> **Action item**
Beginning with the line that holds "pe.matmul(psum[:, 7, 0:NT", please retype each line through the end of the listing below, both ends included, and nothing more.

((

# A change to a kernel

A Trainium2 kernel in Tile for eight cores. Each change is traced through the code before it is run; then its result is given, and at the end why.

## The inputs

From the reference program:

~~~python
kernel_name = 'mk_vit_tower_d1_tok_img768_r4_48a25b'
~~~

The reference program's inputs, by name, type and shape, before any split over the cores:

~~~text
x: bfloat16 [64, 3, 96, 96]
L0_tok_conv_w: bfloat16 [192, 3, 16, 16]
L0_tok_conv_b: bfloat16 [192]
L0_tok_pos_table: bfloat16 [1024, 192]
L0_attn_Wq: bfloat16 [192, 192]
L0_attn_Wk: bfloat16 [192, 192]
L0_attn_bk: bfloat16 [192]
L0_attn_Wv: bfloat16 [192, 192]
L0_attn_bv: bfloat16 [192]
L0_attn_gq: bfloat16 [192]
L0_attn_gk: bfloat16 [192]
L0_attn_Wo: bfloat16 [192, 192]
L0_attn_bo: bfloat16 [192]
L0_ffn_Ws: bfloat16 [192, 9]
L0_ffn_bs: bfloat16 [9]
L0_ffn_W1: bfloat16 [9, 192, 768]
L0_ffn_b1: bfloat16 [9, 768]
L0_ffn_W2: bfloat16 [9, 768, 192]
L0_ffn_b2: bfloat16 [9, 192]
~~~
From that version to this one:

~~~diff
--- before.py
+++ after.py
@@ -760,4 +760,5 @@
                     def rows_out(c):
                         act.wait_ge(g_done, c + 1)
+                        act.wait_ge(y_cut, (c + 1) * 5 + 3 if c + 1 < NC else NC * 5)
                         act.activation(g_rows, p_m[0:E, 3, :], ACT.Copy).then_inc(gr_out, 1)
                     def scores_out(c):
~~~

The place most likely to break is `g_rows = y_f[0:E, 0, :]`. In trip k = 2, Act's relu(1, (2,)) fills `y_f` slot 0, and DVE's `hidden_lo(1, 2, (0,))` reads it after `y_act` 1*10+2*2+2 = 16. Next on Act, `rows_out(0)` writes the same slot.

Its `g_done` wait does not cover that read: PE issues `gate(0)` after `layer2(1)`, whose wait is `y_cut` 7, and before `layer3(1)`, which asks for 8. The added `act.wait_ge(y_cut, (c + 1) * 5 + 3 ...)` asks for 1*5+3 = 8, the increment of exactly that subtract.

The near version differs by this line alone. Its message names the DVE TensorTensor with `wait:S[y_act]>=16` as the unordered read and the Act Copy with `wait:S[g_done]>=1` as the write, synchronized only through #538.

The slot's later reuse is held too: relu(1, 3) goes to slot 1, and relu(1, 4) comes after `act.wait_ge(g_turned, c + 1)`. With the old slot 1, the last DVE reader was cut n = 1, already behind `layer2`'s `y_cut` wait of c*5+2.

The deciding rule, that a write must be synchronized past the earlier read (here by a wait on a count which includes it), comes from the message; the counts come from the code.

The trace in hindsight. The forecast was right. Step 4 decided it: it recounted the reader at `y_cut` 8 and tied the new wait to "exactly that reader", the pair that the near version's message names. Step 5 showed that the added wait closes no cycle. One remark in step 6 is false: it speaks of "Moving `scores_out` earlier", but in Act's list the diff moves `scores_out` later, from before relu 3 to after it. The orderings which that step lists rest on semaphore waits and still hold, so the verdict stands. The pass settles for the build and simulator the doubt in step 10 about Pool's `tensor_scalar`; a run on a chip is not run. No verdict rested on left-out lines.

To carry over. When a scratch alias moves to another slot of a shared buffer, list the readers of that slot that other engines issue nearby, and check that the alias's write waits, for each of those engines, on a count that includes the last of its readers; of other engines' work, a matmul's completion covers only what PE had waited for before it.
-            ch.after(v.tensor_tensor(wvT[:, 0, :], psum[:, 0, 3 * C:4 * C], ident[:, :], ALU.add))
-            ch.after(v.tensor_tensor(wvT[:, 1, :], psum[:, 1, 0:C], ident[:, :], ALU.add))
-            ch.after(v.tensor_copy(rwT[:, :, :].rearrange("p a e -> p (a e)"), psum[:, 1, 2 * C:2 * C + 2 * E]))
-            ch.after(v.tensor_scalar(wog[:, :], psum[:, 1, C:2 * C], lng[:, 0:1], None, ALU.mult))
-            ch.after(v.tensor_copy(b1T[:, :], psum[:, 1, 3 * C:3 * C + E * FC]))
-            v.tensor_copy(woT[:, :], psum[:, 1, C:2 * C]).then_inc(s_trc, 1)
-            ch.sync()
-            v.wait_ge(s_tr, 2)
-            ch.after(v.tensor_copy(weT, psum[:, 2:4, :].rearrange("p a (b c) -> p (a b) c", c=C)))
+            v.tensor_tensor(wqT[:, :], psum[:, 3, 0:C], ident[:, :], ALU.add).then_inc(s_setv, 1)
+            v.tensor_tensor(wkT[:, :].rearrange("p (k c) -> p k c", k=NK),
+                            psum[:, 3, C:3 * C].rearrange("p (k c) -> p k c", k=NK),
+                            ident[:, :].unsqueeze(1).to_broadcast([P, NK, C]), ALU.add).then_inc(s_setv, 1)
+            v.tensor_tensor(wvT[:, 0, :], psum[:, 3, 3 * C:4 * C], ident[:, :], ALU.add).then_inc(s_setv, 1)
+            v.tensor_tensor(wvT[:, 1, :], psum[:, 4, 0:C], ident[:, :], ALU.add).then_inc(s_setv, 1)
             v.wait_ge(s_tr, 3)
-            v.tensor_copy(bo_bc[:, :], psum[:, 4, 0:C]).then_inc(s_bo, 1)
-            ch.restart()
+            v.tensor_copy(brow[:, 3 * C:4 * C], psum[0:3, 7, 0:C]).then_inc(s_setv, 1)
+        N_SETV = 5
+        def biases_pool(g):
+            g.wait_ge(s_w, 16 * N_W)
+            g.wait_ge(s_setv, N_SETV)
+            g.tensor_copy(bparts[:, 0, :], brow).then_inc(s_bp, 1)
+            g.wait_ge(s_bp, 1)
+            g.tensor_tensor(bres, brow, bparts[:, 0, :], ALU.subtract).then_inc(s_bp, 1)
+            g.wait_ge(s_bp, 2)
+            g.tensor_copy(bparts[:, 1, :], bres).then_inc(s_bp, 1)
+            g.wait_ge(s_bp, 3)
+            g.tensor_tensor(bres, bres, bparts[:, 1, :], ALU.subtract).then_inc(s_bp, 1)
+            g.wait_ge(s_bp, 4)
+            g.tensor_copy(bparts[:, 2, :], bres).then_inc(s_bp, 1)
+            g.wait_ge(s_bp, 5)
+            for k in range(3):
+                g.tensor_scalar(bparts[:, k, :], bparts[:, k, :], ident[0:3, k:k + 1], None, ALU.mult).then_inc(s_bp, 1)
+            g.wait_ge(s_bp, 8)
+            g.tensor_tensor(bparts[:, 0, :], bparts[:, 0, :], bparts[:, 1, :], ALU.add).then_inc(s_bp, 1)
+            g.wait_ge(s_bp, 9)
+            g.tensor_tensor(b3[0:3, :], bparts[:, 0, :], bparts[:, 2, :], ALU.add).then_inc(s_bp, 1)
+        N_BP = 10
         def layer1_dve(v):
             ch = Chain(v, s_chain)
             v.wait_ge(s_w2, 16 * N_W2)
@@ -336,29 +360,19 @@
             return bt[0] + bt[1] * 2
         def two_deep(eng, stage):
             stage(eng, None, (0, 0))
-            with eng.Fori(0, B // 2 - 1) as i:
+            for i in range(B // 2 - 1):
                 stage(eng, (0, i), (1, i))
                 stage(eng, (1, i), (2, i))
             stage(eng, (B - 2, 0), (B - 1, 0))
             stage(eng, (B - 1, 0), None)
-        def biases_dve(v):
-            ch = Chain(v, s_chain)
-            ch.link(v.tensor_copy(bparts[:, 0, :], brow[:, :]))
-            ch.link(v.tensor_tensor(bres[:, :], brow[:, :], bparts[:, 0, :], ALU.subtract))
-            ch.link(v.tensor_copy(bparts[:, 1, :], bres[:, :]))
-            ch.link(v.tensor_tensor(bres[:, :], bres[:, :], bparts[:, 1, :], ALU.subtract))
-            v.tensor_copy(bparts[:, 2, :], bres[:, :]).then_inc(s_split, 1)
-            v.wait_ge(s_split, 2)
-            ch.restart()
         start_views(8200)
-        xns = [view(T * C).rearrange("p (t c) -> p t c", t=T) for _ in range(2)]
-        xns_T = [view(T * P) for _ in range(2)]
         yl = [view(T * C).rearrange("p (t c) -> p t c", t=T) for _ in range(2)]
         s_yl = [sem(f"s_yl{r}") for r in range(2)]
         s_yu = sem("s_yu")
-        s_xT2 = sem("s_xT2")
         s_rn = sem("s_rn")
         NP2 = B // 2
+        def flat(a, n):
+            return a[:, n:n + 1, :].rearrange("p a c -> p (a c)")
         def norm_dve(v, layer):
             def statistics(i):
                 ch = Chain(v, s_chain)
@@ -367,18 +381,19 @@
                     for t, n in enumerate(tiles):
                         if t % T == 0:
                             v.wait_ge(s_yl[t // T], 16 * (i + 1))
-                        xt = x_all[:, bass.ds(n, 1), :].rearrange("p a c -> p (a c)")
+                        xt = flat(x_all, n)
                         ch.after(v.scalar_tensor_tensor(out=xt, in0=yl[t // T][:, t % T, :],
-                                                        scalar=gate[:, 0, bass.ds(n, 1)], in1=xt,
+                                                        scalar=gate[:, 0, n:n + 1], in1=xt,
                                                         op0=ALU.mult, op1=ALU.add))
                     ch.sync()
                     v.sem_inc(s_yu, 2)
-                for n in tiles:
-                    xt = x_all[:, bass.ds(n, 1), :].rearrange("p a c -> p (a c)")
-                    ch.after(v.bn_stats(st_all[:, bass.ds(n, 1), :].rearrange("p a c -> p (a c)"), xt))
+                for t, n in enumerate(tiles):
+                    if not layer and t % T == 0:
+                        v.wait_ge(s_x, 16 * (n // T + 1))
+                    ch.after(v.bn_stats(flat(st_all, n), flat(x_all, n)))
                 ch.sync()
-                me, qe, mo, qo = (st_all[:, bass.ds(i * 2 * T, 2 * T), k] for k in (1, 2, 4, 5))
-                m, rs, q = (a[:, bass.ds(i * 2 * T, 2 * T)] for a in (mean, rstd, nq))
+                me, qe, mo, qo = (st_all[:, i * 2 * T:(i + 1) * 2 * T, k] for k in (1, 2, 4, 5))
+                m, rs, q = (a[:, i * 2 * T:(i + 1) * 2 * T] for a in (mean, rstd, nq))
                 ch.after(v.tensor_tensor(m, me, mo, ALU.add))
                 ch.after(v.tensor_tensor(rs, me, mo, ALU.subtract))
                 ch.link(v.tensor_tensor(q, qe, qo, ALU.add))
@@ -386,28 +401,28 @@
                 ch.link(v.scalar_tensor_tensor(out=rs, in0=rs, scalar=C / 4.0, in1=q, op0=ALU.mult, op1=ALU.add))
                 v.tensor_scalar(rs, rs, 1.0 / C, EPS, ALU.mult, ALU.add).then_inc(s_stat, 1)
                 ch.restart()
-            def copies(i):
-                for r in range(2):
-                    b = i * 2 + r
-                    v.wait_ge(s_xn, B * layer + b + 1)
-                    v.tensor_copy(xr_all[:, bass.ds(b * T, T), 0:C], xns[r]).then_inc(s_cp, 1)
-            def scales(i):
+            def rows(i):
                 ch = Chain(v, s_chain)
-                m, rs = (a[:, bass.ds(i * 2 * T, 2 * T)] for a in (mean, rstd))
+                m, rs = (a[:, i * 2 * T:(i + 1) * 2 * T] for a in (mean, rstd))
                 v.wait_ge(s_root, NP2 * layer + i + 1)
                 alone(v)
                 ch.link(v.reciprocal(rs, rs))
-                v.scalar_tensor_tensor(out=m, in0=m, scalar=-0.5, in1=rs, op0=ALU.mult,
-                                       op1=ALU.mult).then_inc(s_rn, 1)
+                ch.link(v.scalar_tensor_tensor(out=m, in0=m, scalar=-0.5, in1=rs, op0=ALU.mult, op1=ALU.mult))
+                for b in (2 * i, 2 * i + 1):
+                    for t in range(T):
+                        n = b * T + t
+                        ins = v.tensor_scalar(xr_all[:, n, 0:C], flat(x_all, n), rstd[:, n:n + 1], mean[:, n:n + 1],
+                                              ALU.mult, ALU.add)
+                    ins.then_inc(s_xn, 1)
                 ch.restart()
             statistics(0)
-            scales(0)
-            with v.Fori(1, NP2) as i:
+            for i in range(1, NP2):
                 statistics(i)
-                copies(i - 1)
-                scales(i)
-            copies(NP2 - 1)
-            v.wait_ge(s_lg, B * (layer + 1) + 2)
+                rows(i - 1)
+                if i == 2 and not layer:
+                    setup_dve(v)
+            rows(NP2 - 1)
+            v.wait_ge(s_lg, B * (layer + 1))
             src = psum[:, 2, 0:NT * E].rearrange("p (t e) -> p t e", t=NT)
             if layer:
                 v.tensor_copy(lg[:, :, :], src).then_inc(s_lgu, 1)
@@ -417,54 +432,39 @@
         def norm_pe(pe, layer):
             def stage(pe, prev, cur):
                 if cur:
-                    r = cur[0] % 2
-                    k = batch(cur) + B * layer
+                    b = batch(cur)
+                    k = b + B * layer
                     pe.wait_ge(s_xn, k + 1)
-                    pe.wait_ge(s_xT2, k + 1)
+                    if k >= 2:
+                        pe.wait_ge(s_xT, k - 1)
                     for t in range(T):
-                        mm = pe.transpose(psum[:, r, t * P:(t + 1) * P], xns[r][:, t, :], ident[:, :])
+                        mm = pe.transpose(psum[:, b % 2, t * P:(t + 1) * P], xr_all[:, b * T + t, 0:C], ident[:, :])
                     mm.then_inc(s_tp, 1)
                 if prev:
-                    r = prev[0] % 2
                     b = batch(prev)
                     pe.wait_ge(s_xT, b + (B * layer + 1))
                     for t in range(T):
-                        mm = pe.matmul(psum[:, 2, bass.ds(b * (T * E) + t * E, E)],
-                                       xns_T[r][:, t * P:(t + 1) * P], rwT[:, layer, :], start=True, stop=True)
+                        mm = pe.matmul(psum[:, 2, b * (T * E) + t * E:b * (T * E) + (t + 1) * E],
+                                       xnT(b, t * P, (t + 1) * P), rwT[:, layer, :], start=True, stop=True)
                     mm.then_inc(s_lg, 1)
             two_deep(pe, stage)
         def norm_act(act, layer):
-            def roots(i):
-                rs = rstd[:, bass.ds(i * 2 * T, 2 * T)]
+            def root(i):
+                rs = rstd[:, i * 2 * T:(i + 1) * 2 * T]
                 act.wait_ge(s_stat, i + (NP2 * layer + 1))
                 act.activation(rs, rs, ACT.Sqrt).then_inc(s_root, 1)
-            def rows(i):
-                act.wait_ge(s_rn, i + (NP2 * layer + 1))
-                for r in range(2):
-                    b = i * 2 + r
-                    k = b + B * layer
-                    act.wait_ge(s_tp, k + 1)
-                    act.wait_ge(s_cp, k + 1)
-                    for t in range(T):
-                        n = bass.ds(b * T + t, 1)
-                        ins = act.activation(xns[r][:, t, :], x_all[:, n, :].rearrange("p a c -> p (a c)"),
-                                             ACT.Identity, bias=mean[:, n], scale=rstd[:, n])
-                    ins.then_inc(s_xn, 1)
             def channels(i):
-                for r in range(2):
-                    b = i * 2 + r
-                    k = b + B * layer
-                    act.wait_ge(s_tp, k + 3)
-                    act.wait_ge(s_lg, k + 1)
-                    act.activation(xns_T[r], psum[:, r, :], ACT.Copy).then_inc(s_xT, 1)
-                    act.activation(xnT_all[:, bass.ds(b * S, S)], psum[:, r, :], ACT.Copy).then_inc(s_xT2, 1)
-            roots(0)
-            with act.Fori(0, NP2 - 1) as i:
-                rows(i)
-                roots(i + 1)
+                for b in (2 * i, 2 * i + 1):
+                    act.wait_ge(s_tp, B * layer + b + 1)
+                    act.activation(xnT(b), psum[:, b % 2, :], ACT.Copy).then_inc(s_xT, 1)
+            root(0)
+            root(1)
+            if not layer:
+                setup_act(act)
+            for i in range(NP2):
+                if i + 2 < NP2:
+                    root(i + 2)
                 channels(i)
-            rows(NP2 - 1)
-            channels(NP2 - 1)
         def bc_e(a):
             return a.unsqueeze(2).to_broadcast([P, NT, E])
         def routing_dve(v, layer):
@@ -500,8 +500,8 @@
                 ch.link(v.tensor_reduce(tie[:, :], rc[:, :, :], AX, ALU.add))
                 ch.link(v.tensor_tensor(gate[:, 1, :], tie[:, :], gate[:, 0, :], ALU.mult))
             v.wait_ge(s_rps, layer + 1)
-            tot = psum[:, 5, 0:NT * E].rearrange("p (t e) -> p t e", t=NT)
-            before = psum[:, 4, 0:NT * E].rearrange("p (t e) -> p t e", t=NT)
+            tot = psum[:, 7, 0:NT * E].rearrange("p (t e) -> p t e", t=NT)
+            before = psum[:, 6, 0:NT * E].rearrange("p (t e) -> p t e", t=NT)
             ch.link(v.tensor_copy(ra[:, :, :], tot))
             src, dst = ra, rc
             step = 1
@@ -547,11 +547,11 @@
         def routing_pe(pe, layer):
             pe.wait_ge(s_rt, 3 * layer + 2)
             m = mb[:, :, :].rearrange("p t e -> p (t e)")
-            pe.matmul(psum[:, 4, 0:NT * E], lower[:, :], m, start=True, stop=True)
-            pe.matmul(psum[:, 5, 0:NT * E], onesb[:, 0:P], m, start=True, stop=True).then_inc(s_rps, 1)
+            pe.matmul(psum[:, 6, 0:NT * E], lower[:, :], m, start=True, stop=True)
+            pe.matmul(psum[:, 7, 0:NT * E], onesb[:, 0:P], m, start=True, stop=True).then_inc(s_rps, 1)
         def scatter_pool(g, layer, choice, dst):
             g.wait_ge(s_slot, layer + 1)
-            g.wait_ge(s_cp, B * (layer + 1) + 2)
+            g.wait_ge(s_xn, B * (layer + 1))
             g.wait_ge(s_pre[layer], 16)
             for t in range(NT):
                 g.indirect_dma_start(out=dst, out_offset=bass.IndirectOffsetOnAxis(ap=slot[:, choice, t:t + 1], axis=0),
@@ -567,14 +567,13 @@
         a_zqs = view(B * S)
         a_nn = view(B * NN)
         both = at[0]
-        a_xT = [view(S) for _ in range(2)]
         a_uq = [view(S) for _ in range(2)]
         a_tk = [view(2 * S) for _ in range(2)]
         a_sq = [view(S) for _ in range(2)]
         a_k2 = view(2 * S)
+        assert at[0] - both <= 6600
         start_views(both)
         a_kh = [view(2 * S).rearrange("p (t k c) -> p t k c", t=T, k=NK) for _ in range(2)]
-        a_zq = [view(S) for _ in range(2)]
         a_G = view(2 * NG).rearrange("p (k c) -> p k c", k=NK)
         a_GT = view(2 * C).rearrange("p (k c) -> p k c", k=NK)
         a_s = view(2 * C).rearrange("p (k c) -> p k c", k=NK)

))

> **Answer area**
+            pe.matmul(psum[:, 7, 0:NT * E], onesb[:, 0:P], m, start=True, stop=True).then_inc(s_rps, 1)
         def scatter_pool(g, layer, choice, dst):
             g.wait_ge(s_slot, layer + 1)
-            g.wait_ge(s_cp, B * (layer + 1) + 2)
+            g.wait_ge(s_xn, B * (layer + 1))
             g.wait_ge(s_pre[layer], 16)
             for t in range(NT):
                 g.indirect_dma_start(out=dst, out_offset=bass.IndirectOffsetOnAxis(ap=slot[:, choice, t:t + 1], axis=0),
@@ -567,14 +567,13 @@
         a_zqs = view(B * S)
         a_nn = view(B * NN)
         both = at[0]
-        a_xT = [view(S) for _ in range(2)]
         a_uq = [view(S) for _ in range(2)]
         a_tk = [view(2 * S) for _ in range(2)]
         a_sq = [view(S) for _ in range(2)]
         a_k2 = view(2 * S)
+        assert at[0] - both <= 6600
         start_views(both)
         a_kh = [view(2 * S).rearrange("p (t k c) -> p t k c", t=T, k=NK) for _ in range(2)]
-        a_zq = [view(S) for _ in range(2)]
         a_G = view(2 * NG).rearrange("p (k c) -> p k c", k=NK)
         a_GT = view(2 * C).rearrange("p (k c) -> p k c", k=NK)
         a_s = view(2 * C).rearrange("p (k c) -> p k c", k=NK)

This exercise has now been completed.